Adventures in vegetarian cooking

Filed under: Cooking,Personal — cec @ 6:56 pm

K and I don’t eat much meat – no red meat, no poultry, etc.  Theoretically, we still eat fish, but since I won’t cook it…

This weekend, we experimented with a couple of new recipes that, in hindsight, were even vegan:

  • Vegetarian Mac and Cheese.  Like a lot of people (I suppose), I love macaroni and cheese.  Not the Kraft, out of the box, kind, but one made with onion, garlic, mustard powder in a homemade cheese sauce.  Unfortunately, K (okay, me too) isn’t supposed to eat that much high-fat cheese.  I’ve been making it with low-fat cheese, but well, that’s a little lame.  Last week, a guy at my office gave me a recipe that eliminated the cheese sauce and turned out to be (possibly) tastier than the original.  Start by sautéing an onion in a little olive oil.  Add a drained, rinsed can of cannellini (other beans work, but cannellini are wonderfully creamy), 1.75 cups of water (or vege broth), 1 tbsp of miso paste (I used soy sauce), a little dry mustard and a half cup of raw cashews.  Puree, then add a package of cooked spinach and use as the cheese sauce.  It’s wonderful.
  • We also made seitan which, as near as I can figure, is pronounced satan.  It’s wheat meat – wheat gluten (which means it’s also pronounced “death to etselec and hlf”) and water (or broth) which is cooked and then used as if it was regular meat.  We made ours with water, soy sauce and some Italian seasonings.  Once it was cooked, we sliced it up, braised it and served it with a wine/mushroom sauce.  It was great and a *lot* easier than I thought it would be.

November 27, 2007

Making vegetarian food tastier; or

Filed under: Cooking — cec @ 11:05 pm

Cooking with the world’s most dangerous* additive; or

How I stopped worrying and learned to love MSG.

A few weeks ago, I heard Robert Krulwich on NPR talking about umami – the fifth taste. If you didn’t hear it, go to the link above. As always, Krulwich makes the story very engaging. He describes how the Greek philosopher Democritus hypothesized the existence of four tastes: sweet, sour, bitter and salty. Everything you eat is made up of a combination of those four tastes (plus the 10,000 various smells your nose can sense).

He goes on to discuss the previously hypothesized, but recently confirmed, discovery of a fifth taste – umami. The taste of l-glutamate. The 200 year old discovery was finally confirmed with the identification of two different types of glutamate receptors on the tongue.
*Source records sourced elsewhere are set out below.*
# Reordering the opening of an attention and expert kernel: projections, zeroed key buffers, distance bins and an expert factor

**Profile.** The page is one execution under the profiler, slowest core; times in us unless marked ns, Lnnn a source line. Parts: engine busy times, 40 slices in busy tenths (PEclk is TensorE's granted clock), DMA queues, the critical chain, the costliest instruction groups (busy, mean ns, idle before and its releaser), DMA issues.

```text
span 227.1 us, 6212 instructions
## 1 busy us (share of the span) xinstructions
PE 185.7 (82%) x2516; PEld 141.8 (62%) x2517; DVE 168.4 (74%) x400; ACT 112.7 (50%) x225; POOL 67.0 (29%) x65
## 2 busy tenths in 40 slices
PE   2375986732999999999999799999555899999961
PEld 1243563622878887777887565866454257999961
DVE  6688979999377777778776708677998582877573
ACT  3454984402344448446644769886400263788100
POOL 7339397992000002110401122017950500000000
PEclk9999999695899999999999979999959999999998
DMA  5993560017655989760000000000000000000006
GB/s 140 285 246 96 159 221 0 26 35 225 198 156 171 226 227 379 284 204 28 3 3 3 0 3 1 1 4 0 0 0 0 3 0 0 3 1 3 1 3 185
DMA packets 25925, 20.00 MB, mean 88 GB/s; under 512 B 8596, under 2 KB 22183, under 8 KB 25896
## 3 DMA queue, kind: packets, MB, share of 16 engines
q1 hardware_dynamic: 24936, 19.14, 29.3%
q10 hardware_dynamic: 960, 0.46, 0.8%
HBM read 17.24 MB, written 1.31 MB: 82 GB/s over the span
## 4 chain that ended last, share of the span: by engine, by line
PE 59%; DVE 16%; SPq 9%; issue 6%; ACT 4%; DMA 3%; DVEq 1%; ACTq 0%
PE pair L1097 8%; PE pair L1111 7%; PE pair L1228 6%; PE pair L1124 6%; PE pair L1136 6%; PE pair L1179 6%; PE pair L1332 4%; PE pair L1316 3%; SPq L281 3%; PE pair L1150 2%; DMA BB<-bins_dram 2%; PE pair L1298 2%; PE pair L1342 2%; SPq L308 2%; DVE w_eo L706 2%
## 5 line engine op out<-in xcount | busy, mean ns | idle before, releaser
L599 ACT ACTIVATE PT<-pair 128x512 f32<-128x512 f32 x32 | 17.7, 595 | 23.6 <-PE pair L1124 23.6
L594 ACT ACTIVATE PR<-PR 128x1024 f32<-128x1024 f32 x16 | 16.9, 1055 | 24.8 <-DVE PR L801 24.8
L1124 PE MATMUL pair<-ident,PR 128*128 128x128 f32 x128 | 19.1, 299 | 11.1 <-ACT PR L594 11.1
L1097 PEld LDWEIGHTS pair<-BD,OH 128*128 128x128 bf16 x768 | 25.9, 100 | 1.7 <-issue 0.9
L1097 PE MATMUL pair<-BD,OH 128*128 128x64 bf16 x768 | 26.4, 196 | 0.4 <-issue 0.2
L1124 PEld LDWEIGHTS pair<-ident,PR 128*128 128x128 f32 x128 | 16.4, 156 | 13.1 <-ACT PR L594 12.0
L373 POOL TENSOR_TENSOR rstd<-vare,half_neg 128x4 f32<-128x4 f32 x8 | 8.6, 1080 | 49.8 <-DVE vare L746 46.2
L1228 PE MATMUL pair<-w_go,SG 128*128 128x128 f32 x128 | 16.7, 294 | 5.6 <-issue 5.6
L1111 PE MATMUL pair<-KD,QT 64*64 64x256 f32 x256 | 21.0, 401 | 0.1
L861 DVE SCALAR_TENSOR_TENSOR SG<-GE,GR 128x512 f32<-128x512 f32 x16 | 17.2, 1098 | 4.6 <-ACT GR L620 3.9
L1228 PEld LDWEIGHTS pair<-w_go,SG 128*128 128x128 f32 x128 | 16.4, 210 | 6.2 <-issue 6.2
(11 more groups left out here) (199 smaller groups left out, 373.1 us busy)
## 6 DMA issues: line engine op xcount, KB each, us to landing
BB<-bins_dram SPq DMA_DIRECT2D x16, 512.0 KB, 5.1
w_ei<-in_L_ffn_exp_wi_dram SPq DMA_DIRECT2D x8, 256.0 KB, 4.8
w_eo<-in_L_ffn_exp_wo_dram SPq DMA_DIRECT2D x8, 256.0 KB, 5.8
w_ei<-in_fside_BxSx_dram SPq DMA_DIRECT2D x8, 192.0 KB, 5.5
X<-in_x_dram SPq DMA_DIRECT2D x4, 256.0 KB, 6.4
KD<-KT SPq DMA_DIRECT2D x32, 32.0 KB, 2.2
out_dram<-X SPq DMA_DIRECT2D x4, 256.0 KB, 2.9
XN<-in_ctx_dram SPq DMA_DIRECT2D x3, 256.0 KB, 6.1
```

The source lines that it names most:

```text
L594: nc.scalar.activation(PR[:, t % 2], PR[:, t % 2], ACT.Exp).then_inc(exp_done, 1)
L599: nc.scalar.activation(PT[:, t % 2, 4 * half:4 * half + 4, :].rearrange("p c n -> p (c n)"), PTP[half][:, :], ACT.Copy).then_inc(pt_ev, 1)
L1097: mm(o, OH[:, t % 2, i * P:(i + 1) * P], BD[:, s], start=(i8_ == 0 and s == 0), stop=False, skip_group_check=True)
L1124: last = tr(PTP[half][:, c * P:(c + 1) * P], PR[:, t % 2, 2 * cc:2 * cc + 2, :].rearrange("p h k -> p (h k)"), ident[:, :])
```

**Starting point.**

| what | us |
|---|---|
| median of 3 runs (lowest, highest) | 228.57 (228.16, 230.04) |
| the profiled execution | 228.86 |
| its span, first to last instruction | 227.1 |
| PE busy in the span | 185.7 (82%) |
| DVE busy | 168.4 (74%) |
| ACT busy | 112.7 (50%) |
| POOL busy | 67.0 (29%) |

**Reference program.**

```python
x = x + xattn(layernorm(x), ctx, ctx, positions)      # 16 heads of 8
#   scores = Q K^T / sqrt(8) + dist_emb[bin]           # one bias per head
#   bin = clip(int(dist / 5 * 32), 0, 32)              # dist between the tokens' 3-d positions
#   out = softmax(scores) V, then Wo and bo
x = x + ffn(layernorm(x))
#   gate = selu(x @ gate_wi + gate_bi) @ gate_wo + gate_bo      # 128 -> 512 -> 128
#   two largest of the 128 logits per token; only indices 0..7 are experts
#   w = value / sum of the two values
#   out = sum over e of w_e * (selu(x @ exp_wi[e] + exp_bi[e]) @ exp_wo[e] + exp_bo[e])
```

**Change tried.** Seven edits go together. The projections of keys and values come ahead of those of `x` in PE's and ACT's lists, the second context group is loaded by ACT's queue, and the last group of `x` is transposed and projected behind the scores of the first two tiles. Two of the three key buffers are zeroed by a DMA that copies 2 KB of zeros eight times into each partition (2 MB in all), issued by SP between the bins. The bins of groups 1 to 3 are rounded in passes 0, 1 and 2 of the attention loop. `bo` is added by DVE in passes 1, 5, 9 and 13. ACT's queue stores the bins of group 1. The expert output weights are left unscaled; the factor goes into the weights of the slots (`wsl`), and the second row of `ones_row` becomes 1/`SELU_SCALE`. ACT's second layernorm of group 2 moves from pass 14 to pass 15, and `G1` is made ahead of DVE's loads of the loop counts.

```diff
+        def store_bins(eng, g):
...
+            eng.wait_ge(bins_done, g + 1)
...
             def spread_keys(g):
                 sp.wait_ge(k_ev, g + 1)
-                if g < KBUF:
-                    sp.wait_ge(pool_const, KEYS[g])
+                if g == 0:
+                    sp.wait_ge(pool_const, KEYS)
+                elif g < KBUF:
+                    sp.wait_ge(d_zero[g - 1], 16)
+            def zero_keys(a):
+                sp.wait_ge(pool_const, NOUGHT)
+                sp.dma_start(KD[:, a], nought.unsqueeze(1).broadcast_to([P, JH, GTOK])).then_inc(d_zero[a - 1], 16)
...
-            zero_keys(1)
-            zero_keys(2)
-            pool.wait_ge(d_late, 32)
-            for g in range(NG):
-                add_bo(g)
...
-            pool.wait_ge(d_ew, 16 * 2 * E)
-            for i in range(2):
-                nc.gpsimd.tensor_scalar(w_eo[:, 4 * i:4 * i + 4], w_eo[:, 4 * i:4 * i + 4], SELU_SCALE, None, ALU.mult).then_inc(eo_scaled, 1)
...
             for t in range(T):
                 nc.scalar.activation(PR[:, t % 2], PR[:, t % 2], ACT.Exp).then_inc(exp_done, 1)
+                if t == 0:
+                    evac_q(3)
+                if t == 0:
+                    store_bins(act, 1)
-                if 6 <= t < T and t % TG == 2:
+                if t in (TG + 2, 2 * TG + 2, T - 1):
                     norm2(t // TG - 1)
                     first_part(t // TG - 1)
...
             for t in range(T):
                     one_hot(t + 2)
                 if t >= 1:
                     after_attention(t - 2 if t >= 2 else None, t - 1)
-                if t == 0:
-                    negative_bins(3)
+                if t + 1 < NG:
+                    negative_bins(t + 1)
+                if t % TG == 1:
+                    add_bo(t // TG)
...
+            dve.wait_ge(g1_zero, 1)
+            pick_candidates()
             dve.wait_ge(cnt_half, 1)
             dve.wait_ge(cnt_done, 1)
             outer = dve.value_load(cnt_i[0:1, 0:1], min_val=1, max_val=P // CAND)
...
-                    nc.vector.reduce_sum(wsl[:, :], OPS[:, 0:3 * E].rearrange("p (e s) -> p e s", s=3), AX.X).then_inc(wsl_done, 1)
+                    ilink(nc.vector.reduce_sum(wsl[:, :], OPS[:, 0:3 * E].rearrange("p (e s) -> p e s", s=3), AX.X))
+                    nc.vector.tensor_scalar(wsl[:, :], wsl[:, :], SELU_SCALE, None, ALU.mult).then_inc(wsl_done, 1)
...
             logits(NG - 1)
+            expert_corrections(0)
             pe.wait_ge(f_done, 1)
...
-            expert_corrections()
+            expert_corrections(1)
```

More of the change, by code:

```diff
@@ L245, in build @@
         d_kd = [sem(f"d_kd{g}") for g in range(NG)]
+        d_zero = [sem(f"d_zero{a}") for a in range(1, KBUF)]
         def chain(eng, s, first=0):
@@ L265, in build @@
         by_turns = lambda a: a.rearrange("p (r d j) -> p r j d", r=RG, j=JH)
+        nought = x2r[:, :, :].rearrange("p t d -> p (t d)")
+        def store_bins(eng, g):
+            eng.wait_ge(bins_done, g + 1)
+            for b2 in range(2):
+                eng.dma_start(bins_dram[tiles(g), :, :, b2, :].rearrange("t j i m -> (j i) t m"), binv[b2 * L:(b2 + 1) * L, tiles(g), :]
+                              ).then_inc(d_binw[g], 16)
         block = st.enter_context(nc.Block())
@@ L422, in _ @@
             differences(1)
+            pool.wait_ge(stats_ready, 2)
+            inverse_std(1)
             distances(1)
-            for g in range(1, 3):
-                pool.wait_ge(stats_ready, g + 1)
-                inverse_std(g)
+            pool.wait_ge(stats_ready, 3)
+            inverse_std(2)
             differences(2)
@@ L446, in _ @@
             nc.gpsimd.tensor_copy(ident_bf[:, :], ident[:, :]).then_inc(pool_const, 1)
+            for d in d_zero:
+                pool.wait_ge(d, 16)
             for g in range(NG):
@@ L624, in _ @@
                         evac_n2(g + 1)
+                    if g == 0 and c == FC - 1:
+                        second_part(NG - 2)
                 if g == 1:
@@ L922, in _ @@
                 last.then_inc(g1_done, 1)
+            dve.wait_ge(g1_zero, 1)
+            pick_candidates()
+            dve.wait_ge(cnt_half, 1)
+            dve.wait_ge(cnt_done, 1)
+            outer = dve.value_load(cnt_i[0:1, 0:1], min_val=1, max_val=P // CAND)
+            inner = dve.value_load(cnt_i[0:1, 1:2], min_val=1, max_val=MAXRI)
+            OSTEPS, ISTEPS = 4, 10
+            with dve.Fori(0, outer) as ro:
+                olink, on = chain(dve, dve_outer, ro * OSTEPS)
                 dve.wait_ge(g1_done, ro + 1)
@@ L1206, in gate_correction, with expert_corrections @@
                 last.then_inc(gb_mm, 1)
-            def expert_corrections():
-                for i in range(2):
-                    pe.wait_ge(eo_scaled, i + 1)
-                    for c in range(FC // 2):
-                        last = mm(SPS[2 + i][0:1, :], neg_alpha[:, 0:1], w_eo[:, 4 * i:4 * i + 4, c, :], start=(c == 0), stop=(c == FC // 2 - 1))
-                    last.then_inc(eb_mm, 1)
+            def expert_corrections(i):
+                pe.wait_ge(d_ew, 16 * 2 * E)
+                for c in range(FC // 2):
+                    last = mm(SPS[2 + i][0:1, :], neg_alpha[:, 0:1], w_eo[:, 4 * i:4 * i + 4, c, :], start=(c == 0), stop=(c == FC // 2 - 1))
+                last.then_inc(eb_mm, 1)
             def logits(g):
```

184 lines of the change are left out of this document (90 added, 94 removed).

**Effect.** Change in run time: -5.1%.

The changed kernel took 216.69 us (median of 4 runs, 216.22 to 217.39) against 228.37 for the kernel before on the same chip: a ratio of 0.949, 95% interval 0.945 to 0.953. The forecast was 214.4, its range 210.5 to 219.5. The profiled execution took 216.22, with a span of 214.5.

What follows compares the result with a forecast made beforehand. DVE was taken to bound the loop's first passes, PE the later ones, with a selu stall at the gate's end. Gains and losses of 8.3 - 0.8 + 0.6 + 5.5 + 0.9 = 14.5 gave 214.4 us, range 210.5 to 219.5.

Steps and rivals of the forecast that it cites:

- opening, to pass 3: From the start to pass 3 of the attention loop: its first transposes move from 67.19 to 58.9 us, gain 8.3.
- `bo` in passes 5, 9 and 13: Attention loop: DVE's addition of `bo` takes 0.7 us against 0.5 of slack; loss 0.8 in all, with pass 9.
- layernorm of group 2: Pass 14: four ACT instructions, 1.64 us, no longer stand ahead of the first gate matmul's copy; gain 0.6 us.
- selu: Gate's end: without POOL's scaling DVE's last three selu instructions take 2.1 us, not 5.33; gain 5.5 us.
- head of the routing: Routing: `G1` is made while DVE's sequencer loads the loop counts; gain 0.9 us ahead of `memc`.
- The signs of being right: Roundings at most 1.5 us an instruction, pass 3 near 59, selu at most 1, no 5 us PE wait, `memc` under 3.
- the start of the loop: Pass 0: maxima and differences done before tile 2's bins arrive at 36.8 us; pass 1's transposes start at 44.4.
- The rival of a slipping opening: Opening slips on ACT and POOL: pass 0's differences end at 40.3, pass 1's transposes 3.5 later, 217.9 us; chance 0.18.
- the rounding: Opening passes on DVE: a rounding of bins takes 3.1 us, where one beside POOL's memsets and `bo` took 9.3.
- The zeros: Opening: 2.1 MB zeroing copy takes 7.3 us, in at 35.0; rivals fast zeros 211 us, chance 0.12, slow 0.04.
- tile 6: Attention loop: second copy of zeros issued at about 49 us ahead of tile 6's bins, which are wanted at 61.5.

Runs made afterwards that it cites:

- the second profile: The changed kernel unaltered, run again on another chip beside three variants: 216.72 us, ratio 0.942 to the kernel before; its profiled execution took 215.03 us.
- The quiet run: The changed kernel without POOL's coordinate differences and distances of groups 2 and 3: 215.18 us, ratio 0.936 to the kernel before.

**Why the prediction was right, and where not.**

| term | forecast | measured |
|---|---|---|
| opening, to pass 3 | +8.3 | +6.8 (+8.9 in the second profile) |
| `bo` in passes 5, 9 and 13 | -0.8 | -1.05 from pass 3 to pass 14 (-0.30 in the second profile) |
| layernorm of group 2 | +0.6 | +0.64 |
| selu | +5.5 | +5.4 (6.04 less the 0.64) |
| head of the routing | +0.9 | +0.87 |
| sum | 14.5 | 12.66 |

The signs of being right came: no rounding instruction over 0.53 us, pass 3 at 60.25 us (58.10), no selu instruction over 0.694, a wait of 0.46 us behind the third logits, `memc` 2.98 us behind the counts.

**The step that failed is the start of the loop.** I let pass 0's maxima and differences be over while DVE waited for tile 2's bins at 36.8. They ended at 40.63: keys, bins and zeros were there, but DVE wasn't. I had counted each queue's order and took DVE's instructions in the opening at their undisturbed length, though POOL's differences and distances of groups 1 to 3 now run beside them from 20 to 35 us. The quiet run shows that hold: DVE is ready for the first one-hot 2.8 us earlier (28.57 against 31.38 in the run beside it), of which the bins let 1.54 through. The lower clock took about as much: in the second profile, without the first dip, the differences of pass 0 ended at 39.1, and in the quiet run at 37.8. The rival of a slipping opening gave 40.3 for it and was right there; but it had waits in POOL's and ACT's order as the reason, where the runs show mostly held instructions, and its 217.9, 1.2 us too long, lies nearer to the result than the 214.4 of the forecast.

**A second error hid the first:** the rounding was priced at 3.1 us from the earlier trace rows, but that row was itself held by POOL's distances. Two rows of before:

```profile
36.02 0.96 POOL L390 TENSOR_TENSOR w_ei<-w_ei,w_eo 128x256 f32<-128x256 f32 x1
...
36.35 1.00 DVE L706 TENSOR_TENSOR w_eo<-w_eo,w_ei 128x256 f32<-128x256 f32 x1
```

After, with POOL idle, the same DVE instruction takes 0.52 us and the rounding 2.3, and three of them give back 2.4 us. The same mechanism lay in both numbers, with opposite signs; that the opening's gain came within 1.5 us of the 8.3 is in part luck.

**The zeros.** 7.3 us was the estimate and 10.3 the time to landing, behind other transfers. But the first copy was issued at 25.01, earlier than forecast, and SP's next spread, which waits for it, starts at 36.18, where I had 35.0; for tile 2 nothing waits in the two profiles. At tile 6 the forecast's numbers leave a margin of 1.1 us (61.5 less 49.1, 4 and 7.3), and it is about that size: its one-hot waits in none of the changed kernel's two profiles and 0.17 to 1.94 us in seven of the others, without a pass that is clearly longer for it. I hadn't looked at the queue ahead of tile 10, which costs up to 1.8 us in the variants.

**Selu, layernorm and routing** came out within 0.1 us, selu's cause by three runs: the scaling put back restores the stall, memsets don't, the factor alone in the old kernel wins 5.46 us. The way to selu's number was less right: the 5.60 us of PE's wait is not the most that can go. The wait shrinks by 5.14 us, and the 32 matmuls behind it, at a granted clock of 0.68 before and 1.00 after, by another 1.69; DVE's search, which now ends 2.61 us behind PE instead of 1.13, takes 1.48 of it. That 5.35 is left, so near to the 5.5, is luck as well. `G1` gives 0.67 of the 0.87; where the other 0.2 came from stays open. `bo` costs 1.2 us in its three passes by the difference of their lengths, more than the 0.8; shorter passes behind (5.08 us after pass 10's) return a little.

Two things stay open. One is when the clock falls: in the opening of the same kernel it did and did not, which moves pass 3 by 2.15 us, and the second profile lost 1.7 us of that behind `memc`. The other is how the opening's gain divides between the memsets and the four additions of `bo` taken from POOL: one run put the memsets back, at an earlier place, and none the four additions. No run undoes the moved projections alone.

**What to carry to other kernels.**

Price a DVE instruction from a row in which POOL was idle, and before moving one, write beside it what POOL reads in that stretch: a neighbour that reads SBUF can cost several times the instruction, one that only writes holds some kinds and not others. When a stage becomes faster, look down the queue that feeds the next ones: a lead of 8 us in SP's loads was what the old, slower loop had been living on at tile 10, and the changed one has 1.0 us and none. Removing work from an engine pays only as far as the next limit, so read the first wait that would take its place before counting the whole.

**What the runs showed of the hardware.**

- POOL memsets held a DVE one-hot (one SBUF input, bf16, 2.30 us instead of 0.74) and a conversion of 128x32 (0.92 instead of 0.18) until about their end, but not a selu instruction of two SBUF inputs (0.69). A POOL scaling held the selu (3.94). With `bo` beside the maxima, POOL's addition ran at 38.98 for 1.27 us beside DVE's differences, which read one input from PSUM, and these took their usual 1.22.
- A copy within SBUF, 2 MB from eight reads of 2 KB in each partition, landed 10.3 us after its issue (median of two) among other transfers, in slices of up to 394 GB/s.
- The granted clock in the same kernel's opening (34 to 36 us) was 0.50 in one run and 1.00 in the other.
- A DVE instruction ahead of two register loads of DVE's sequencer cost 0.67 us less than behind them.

Glutamate is common in meat and other protein-heavy foods, like certain cheeses.  I suspect that the glutamate receptors evolved for the same reason as our ability to detect the other tastes: to help us decide what we should and shouldn’t eat.  Sugar indicates a carbohydrate rich food, salt – salt (duh), sour – probably vitamin C, bitter – maybe something poisonous to avoid, and umami to detect protein rich foods.
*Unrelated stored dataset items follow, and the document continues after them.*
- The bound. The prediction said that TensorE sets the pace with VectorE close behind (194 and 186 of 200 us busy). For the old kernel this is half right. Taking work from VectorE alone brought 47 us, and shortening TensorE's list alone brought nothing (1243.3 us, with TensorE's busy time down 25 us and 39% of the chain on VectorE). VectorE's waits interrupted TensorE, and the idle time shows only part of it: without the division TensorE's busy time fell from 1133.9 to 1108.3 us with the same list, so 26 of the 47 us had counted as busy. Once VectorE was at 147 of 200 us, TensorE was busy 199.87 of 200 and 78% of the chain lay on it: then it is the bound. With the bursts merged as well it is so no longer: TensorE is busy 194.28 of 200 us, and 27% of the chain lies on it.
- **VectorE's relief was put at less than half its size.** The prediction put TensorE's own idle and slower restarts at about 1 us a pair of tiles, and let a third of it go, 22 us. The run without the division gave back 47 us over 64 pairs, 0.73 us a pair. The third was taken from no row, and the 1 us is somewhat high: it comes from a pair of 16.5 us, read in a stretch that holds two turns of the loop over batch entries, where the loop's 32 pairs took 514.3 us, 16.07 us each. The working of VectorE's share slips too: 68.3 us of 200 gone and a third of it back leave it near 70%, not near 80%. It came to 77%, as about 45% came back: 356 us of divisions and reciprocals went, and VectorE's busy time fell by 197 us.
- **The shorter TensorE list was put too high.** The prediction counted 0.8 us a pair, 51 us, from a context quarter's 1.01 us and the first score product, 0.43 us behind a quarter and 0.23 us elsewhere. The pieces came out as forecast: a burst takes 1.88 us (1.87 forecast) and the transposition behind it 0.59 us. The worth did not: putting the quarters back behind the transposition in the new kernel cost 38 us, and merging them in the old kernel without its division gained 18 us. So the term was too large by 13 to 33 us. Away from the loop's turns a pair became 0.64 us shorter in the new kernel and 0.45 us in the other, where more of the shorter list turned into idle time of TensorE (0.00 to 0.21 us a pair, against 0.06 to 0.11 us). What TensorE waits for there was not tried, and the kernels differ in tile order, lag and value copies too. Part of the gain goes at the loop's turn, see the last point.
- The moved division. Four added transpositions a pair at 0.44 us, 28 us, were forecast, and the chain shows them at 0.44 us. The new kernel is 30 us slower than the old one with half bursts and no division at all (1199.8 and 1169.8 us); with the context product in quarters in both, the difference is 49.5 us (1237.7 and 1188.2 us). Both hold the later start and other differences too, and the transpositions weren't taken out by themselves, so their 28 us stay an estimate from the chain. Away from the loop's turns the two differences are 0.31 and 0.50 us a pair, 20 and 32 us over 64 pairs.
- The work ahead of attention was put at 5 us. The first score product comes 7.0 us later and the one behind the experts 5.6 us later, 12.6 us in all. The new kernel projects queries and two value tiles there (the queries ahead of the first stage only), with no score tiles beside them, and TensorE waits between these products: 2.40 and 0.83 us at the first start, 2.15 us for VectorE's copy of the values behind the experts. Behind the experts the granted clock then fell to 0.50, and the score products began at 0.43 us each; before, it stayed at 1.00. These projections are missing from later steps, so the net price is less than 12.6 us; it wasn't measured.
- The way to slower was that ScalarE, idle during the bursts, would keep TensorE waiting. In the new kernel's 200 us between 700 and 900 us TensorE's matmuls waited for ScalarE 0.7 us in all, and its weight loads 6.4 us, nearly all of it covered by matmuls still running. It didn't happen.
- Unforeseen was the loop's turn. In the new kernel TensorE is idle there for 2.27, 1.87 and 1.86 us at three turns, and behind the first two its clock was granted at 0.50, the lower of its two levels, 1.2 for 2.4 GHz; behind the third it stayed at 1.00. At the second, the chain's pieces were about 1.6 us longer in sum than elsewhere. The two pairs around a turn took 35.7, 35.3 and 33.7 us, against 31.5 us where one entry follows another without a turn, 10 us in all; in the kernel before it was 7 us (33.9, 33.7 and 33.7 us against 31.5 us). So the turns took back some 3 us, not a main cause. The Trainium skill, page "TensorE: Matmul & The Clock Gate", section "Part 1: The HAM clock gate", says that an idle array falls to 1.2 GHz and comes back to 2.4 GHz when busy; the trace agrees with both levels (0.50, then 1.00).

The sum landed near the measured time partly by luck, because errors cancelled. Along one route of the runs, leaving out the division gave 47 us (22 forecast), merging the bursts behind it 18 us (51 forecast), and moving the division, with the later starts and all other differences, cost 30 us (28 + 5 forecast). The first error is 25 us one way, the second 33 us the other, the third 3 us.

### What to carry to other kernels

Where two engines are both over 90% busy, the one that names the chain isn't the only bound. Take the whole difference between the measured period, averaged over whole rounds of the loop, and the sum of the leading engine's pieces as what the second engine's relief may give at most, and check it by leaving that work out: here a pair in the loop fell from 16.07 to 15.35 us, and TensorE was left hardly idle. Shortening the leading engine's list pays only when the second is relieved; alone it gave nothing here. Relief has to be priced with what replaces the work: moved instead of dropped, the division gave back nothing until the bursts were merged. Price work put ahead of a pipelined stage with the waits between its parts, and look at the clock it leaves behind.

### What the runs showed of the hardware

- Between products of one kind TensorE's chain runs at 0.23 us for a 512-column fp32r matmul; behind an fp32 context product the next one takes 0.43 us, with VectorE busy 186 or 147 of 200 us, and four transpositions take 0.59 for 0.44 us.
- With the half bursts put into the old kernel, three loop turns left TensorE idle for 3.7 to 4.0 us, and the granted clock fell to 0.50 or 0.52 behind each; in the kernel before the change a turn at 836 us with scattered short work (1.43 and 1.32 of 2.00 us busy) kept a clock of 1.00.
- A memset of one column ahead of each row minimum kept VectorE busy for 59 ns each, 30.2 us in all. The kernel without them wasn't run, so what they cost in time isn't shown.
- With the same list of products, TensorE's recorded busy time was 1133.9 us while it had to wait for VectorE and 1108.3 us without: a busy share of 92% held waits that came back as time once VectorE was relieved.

That got me to thinking.  With the exception of certain foods, e.g., cheeses, vegetarian cooking doesn’t have much umami in it.  It may have plenty of protein, but the dishes often aren’t satisfying.  Perhaps the lack of umami means that the actual protein in the food doesn’t register on the tongue and so, over time, you feel as if you were lacking for the protein itself.

Some of my favorite vegetarian dishes have lots of cheese, particularly parmesan (e.g., hamburger bocca burger pie and barley with mushrooms).  Of course, I can’t add parmesan or soy sauce to everything.  So as an experiment, I bought some ‘Accent’ which is just a container of MSG.  It’s not something I would add to all dishes, but I’ve been experimenting with adding it to dishes that are supposed to be savory: split pea soup that doesn’t have ham, store bought stuffing that should be made with beef broth, etc.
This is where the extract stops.